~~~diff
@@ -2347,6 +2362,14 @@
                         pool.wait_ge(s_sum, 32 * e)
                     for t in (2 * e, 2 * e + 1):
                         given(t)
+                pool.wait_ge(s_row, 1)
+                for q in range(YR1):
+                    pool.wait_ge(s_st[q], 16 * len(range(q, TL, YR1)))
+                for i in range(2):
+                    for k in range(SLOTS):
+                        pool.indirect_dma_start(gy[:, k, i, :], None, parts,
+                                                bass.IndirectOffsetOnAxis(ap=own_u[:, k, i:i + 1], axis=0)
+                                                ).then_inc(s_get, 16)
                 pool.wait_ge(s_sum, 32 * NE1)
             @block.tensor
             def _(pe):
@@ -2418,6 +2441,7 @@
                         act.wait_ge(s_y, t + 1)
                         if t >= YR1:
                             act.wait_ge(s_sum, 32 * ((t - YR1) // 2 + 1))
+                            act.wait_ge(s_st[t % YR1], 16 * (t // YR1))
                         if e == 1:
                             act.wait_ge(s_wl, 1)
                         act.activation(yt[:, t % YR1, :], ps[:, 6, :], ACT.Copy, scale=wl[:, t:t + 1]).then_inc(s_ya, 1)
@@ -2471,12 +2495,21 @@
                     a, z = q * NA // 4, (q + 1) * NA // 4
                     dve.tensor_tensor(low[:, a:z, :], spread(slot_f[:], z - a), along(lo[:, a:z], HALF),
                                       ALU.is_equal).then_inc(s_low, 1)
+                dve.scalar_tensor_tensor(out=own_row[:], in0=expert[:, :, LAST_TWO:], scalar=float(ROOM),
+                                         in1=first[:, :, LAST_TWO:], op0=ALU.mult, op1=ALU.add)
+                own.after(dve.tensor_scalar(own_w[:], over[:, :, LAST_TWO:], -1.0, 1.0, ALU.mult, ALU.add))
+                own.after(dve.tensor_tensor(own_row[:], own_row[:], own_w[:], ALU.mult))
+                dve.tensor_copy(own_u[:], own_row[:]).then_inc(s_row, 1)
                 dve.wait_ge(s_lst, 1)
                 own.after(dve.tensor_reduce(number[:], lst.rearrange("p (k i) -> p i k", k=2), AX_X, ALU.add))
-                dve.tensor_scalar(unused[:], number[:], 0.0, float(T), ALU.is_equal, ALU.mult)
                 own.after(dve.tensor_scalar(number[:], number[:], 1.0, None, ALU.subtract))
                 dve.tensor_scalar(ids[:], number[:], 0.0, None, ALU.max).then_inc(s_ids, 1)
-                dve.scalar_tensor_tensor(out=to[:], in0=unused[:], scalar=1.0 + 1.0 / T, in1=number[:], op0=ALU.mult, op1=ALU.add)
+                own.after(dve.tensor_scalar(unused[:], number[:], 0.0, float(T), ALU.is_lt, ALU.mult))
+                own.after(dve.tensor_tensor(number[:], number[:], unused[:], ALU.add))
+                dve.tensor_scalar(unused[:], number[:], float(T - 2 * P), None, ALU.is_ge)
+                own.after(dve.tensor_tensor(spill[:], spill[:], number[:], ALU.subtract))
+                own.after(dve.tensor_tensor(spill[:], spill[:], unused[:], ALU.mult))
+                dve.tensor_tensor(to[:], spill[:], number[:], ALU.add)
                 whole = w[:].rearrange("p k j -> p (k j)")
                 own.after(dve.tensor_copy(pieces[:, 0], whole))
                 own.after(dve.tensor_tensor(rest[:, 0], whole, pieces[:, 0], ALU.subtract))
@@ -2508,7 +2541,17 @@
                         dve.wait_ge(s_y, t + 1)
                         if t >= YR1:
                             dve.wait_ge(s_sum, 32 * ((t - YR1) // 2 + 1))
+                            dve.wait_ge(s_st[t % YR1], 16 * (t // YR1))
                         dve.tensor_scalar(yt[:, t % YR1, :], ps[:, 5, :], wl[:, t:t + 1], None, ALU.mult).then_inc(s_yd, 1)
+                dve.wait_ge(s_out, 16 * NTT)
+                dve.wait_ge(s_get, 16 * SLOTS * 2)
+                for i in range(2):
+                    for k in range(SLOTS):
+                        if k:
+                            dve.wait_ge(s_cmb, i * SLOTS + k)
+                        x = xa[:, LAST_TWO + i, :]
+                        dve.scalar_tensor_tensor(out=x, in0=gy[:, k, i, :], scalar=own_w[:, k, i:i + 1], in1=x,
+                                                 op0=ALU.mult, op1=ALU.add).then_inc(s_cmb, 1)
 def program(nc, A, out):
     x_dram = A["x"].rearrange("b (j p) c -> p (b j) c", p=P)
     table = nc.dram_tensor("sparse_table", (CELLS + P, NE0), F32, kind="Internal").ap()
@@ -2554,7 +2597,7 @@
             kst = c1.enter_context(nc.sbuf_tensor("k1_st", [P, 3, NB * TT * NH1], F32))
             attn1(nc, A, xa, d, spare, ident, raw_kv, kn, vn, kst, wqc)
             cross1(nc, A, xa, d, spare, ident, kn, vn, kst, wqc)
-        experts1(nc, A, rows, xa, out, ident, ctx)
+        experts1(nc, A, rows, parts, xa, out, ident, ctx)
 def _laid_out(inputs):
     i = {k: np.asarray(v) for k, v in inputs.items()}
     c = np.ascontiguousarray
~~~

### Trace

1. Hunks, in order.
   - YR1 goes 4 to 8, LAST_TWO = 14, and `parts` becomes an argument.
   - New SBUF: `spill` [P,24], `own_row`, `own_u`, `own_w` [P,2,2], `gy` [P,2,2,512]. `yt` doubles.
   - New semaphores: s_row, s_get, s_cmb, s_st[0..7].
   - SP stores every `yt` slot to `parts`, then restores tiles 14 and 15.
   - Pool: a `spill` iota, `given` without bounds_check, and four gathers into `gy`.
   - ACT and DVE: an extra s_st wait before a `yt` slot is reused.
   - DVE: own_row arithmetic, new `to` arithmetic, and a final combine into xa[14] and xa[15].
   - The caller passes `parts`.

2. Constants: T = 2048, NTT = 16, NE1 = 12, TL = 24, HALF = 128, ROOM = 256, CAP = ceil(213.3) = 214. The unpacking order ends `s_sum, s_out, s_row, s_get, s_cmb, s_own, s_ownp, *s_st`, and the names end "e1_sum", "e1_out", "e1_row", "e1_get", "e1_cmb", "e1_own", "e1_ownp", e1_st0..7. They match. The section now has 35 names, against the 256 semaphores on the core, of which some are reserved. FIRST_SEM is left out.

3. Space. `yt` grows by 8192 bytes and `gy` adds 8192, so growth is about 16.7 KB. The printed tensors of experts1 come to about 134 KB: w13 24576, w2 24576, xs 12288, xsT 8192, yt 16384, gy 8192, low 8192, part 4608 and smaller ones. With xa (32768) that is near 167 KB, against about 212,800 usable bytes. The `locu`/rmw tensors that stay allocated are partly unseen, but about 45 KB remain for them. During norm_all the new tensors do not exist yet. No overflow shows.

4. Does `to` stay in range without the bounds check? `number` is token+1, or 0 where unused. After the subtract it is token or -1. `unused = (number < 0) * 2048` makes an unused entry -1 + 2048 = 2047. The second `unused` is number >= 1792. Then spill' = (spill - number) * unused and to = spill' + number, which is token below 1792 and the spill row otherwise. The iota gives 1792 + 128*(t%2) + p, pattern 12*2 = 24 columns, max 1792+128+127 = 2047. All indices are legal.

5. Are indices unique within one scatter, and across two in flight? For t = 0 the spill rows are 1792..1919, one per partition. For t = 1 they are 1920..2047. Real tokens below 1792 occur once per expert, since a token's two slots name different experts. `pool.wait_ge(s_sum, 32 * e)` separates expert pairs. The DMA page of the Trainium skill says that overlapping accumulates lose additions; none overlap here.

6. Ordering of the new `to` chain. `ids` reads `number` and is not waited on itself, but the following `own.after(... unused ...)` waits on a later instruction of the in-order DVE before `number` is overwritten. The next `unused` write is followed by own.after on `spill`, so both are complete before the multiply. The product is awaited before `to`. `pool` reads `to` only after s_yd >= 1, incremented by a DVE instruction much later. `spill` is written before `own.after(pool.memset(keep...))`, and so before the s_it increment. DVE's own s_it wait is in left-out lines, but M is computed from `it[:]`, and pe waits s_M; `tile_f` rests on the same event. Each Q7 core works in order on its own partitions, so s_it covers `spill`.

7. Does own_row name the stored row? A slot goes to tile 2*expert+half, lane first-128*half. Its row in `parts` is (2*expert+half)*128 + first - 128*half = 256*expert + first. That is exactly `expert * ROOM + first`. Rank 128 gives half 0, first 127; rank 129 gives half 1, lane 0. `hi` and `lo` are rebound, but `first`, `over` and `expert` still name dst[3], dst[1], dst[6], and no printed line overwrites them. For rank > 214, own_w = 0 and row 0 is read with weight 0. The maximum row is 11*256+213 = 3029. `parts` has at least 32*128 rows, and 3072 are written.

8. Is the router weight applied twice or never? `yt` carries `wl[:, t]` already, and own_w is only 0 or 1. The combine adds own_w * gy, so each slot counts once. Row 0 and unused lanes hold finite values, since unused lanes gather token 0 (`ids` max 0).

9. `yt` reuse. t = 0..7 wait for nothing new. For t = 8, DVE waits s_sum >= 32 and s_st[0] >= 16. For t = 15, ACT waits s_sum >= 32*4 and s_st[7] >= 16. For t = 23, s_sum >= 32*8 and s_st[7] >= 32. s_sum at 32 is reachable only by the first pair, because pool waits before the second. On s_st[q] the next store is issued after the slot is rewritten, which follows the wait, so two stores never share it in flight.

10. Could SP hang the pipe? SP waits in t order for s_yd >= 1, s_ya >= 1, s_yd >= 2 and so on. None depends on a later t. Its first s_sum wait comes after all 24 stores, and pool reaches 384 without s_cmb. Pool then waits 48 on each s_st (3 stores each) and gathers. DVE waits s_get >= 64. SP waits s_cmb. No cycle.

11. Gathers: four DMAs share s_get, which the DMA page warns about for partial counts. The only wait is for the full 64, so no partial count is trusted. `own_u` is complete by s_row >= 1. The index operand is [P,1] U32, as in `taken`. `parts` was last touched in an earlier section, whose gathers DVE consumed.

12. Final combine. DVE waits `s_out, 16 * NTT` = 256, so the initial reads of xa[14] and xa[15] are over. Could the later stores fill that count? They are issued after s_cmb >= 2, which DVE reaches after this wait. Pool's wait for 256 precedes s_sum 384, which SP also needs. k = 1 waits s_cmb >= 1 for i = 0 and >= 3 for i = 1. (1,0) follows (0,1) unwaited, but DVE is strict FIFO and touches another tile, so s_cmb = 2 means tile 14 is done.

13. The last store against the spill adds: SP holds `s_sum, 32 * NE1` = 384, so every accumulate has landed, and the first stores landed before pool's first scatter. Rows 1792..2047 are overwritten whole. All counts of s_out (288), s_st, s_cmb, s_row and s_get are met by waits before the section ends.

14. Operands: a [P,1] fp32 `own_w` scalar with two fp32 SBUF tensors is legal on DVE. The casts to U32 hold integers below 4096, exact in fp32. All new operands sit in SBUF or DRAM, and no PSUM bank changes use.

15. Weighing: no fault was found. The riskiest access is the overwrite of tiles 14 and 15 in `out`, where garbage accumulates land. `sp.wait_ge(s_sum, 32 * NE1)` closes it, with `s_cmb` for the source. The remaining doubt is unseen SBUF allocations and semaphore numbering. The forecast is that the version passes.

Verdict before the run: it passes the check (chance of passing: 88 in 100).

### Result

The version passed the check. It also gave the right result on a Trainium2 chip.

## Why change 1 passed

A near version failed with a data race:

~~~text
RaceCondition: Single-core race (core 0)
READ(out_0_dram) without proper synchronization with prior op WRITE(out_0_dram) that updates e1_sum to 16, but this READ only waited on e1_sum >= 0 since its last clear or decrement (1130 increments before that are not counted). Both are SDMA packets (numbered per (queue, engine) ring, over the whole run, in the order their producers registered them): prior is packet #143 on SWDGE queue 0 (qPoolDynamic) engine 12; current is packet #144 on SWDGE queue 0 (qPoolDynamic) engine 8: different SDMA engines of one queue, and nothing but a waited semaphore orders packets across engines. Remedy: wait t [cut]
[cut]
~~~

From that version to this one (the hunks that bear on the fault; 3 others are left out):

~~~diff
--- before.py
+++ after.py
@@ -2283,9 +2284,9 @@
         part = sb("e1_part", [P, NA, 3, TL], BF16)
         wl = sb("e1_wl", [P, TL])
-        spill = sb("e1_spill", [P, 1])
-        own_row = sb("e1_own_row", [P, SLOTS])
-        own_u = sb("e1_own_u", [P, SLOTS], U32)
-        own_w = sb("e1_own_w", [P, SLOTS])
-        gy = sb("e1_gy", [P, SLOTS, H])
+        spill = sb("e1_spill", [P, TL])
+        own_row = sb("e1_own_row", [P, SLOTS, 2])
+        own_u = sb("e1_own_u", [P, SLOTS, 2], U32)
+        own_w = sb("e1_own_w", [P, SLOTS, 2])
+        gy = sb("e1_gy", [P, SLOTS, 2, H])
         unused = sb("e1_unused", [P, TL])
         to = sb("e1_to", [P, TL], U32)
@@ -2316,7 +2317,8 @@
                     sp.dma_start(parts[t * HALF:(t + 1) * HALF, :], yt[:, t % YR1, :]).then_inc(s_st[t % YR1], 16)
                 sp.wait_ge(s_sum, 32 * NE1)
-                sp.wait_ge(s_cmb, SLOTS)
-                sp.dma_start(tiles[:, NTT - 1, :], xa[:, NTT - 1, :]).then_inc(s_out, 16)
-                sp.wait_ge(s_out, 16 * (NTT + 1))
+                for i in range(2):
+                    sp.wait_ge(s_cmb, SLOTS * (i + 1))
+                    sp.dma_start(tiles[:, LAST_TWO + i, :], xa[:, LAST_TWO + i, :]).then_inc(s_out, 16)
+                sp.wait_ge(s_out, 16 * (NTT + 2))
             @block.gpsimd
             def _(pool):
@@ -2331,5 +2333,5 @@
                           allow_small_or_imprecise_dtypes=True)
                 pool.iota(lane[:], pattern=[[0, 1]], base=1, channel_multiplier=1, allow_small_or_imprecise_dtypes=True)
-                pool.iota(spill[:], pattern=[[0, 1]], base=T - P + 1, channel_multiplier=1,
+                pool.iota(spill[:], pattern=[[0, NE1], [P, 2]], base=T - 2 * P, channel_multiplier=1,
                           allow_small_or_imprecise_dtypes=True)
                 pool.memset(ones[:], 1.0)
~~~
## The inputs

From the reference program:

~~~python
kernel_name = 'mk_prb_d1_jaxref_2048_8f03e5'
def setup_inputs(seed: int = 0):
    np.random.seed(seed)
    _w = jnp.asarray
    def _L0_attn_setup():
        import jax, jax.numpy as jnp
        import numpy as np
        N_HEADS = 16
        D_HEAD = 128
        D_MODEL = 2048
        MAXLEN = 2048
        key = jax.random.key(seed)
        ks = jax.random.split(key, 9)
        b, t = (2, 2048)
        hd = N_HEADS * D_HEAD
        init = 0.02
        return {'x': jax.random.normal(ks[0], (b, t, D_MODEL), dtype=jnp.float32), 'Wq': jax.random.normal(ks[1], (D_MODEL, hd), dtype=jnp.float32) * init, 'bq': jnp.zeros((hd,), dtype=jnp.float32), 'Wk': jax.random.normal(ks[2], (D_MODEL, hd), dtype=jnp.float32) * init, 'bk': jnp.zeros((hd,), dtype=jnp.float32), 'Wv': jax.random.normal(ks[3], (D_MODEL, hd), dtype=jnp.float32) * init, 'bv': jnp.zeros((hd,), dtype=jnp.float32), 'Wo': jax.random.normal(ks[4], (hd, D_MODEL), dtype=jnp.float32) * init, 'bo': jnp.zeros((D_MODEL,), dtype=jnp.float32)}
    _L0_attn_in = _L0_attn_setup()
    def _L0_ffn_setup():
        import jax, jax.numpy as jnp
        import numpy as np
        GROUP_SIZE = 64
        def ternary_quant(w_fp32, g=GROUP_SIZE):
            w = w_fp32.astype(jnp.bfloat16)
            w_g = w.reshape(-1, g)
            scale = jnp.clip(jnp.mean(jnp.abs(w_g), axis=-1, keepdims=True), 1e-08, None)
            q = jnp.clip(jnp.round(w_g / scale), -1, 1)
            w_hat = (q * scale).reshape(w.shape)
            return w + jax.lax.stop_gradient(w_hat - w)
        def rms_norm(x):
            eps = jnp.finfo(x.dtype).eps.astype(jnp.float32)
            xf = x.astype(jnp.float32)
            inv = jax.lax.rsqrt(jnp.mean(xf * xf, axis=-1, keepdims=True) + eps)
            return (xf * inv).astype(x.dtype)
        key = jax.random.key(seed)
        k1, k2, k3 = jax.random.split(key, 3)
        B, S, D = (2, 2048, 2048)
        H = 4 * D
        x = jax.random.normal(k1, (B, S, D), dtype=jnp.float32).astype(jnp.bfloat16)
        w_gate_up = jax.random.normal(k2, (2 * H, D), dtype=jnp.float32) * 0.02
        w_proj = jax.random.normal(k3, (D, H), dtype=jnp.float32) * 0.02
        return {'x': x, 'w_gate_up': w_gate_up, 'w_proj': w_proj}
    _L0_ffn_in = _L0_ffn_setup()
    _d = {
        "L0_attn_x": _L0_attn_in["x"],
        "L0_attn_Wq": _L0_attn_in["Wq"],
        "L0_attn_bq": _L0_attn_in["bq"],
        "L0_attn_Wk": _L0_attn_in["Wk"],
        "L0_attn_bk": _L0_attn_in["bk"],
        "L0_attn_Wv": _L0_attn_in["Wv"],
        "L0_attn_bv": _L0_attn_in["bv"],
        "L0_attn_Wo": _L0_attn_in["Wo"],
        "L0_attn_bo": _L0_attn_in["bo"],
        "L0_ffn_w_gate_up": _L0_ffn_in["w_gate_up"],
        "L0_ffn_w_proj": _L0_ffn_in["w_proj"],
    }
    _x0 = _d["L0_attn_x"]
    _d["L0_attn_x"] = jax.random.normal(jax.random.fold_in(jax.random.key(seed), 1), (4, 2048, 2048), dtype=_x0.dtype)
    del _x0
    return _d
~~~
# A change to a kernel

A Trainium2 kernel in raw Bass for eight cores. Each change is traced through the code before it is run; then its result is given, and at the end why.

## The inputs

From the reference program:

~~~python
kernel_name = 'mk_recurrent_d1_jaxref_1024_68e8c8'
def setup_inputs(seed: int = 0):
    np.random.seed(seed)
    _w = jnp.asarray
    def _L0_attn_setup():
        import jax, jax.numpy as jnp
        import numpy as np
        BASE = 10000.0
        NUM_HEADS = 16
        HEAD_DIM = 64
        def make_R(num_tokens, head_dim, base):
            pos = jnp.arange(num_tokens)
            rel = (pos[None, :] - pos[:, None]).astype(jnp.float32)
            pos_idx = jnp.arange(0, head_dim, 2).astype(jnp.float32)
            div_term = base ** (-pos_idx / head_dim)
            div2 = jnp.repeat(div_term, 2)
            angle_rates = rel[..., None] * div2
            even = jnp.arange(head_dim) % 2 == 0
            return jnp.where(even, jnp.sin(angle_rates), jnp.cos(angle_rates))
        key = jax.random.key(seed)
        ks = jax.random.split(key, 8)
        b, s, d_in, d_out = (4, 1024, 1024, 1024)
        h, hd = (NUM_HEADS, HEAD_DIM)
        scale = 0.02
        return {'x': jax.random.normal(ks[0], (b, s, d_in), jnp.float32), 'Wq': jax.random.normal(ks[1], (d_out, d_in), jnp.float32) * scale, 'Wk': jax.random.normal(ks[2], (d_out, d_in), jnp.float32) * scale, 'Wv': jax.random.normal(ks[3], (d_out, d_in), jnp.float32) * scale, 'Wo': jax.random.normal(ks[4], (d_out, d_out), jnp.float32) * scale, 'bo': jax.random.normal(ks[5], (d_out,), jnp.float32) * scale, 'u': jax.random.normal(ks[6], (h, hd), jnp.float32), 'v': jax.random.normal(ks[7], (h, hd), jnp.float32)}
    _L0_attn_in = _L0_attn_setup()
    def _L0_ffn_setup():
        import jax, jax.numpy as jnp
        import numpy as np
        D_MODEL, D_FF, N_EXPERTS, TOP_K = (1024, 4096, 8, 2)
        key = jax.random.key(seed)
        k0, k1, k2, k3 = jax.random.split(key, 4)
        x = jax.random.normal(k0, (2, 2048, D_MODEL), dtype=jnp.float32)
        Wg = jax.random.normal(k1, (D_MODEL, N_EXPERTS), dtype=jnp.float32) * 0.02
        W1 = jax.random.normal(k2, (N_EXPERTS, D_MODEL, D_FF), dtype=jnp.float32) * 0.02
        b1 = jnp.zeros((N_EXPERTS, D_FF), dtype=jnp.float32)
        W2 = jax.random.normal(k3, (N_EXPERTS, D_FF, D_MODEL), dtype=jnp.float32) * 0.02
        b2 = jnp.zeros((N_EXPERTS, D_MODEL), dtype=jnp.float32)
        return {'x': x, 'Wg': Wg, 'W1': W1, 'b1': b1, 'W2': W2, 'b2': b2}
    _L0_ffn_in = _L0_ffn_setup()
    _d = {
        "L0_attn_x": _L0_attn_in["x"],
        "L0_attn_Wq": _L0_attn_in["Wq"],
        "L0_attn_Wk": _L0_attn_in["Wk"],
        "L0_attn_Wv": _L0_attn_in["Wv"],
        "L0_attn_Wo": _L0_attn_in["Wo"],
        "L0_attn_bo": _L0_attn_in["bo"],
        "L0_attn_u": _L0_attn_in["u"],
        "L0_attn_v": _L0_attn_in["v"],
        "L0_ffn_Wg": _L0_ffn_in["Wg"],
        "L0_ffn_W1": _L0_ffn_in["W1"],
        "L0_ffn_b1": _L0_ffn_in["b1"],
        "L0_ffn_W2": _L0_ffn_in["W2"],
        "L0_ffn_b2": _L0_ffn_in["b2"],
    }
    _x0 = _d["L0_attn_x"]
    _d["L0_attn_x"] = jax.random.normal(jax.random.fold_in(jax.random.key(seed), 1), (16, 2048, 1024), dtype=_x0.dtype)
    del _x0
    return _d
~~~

| PROMPT |
Copy word for word the stretch of entries above from the line that has "- DVE: own_row" through the line that has "indices are legal.", both ends included, and nothing outside it.

| YOUR RESPONSE |
   - DVE: own_row arithmetic, new `to` arithmetic, and a final combine into xa[14] and xa[15].
   - The caller passes `parts`.

2. Constants: T = 2048, NTT = 16, NE1 = 12, TL = 24, HALF = 128, ROOM = 256, CAP = ceil(213.3) = 214. The unpacking order ends `s_sum, s_out, s_row, s_get, s_cmb, s_own, s_ownp, *s_st`, and the names end "e1_sum", "e1_out", "e1_row", "e1_get", "e1_cmb", "e1_own", "e1_ownp", e1_st0..7. They match. The section now has 35 names, against the 256 semaphores on the core, of which some are reserved. FIRST_SEM is left out.

3. Space. `yt` grows by 8192 bytes and `gy` adds 8192, so growth is about 16.7 KB. The printed tensors of experts1 come to about 134 KB: w13 24576, w2 24576, xs 12288, xsT 8192, yt 16384, gy 8192, low 8192, part 4608 and smaller ones. With xa (32768) that is near 167 KB, against about 212,800 usable bytes. The `locu`/rmw tensors that stay allocated are partly unseen, but about 45 KB remain for them. During norm_all the new tensors do not exist yet. No overflow shows.

4. Does `to` stay in range without the bounds check? `number` is token+1, or 0 where unused. After the subtract it is token or -1. `unused = (number < 0) * 2048` makes an unused entry -1 + 2048 = 2047. The second `unused` is number >= 1792. Then spill' = (spill - number) * unused and to = spill' + number, which is token below 1792 and the spill row otherwise. The iota gives 1792 + 128*(t%2) + p, pattern 12*2 = 24 columns, max 1792+128+127 = 2047. All indices are legal.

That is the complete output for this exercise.